Without a dialogue to help men make sense of the disparities between historical concepts of masculinity and a modern world that no longer values many of those concepts, we see the kind of destructive flailing behavior play out today that was only hyperbole back in 1999.

Twentieth Century Fox Film Corp.

All-Singing, All-Dancing

If Fight Club muddies the waters with its treatment of sexuality and gender roles, we can all at least agree that it has a clear take on Capitalism and the influence of corporate ideologies on American lives, right? Corporations and institutions of power have castrated the masculine populace to produce consumer livestock, slaves who labor for the benefit of corporate masters. These corporations leverage their resources to keep the population docile.
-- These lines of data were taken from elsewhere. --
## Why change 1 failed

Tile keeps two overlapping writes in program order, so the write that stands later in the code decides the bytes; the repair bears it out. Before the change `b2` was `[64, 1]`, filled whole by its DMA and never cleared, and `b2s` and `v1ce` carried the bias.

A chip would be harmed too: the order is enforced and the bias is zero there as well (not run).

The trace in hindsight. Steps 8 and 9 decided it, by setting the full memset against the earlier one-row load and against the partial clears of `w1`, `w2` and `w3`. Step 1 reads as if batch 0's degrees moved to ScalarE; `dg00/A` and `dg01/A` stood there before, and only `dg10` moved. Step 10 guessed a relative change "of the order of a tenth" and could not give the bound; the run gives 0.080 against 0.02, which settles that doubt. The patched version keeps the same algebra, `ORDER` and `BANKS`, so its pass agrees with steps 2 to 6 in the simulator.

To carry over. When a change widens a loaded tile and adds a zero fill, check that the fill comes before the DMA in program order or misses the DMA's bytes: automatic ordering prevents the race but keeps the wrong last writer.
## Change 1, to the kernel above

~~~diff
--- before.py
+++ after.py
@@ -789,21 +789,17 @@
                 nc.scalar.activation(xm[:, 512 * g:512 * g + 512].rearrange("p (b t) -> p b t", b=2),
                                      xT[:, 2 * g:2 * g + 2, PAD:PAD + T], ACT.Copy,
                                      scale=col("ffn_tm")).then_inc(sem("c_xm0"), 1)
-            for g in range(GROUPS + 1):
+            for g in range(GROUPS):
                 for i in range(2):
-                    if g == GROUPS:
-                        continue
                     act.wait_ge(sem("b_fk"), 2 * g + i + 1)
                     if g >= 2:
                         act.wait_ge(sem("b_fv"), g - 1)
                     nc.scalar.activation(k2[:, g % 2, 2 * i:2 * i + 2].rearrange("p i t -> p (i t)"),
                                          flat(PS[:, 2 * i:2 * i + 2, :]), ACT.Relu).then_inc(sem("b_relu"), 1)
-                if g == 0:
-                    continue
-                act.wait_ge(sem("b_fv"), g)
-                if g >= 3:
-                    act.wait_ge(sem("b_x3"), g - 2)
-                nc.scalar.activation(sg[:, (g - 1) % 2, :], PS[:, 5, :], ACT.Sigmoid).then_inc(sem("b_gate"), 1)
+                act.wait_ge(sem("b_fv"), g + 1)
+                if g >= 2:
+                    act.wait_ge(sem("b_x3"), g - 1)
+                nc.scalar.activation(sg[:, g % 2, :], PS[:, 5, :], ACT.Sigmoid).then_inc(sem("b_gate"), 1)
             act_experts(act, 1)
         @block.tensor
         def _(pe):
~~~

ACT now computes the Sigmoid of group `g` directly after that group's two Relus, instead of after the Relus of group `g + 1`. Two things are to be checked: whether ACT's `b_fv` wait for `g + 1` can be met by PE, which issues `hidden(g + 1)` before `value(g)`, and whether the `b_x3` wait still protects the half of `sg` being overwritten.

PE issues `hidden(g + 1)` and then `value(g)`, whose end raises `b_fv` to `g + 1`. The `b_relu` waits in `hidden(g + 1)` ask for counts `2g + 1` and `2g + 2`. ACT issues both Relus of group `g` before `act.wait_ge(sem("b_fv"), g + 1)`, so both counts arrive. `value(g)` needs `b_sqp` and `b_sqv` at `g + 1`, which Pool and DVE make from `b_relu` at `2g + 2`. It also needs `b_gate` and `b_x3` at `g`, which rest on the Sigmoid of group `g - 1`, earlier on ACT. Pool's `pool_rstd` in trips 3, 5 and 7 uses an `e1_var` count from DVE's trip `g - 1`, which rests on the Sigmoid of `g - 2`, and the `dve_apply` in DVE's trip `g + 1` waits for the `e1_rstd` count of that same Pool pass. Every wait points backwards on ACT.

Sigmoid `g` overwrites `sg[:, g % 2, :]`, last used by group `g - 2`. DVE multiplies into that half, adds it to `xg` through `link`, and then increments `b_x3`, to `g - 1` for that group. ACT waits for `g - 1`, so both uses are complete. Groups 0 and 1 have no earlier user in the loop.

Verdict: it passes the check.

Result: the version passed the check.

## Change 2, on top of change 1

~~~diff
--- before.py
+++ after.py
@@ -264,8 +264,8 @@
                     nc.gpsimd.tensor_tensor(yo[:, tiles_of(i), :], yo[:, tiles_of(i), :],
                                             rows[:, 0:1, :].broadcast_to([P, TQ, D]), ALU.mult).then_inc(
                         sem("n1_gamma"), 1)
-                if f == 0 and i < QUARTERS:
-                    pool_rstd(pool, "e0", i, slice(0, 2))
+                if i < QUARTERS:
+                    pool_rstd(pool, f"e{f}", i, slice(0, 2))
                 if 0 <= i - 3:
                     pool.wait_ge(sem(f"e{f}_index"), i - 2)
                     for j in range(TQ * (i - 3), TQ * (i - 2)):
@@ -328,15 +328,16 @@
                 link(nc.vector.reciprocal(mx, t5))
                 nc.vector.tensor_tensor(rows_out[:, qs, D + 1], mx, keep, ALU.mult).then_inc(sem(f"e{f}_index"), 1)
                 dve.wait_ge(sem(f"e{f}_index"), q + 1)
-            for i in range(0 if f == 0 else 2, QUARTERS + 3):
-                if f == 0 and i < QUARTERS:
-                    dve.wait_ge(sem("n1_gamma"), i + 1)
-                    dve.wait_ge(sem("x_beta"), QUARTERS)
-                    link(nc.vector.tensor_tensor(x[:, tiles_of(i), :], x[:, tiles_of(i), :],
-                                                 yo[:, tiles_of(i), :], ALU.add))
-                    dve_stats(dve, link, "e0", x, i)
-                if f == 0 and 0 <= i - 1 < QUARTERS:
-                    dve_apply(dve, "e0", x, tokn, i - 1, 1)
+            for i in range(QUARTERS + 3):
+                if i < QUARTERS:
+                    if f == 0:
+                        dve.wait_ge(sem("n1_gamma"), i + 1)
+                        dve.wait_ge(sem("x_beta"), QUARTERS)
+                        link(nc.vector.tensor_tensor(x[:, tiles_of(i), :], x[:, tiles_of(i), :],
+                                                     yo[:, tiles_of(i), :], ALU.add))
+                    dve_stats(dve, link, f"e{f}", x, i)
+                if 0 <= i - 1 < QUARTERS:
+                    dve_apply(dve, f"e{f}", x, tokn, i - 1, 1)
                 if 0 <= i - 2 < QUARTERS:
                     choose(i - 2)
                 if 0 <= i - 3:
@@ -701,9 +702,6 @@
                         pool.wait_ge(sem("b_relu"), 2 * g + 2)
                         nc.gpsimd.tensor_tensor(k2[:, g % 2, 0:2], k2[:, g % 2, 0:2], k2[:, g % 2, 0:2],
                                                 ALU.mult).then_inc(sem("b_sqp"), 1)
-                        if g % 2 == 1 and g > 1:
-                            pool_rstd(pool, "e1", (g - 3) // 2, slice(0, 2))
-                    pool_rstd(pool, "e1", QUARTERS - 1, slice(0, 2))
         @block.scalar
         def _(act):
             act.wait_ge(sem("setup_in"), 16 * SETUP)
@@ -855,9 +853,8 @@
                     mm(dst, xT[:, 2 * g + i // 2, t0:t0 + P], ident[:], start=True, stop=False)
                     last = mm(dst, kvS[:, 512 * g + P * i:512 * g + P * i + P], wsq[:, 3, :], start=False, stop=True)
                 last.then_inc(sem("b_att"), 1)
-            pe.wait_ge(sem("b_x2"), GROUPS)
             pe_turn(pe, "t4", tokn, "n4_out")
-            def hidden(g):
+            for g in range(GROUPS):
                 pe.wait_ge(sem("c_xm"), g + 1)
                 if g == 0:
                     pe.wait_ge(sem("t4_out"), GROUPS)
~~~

This is why Project Mayhem sets out to destroy credit records, right? If the corporations who hold the population hostage through bureaucracy and propaganda are toppled, then people (read: men) will finally be free again!

Right?

So then why does Project Mayhem not even bat an eye at the thought of “corporate sponsorship?” (“This is how Tyler and I were able to have fight club every night of the week.”) Why does the Narrator refer to the various fight clubs that operate across the country not as “chapters” of some fraternal organization but as “franchises”? Why does Tyler espouse the same kind of propaganda that he lambastes institutions of power for employing? In seeking to destroy the corporate influence over people’s lives, Tyler Durden simply imagined a dark inversion of that influence. In waging war against the monsters, he became such a monster.

It is here that Fight Club’s satire and the hypocrisy of Tyler Durden become most apparent. The film’s climax is seductively framed as victory until we examine it with any amount of scrutiny.

The Narrator’s criticism against Marla (and himself) was that she was a “tourist,” someone just visiting the support groups but not really a citizen of that world. Later, he admits the same is true about the fight club members:

“Even if I could tell someone they had a good fight, I wouldn’t be talking to the same man. Who you were in fight club was not who you were in the rest of the world.”

Fight club is not a coping strategy or a lifestyle, but an escape from reality. In the same way, Tyler’s vision for the world is not self-sufficient but a reactionary lashing-out at whatever institutions he believes denied him (and all men) of their promised glory.

As a revolutionary, the real irony of Tyler Durden is that his worldview is too narrow and juvenile comprehend later revolutions like #MeToo or BLM. Instead, Tyler appropriates the image of the revolutionary (or the “outsider who tells it like it is”) to fulfill his own selfish need for attention rather than to bring about any meaningful change for the people he claims to champion. But for irony to succeed, artist and audience need to draw from a common well of expectations. Because the film masks its expectations so masterfully, much of that satire comes across as sincere.

And maybe Tyler was already aware of the enormous power of misdirection when he first met the Narrator: “How’s that working out for you? Being clever?”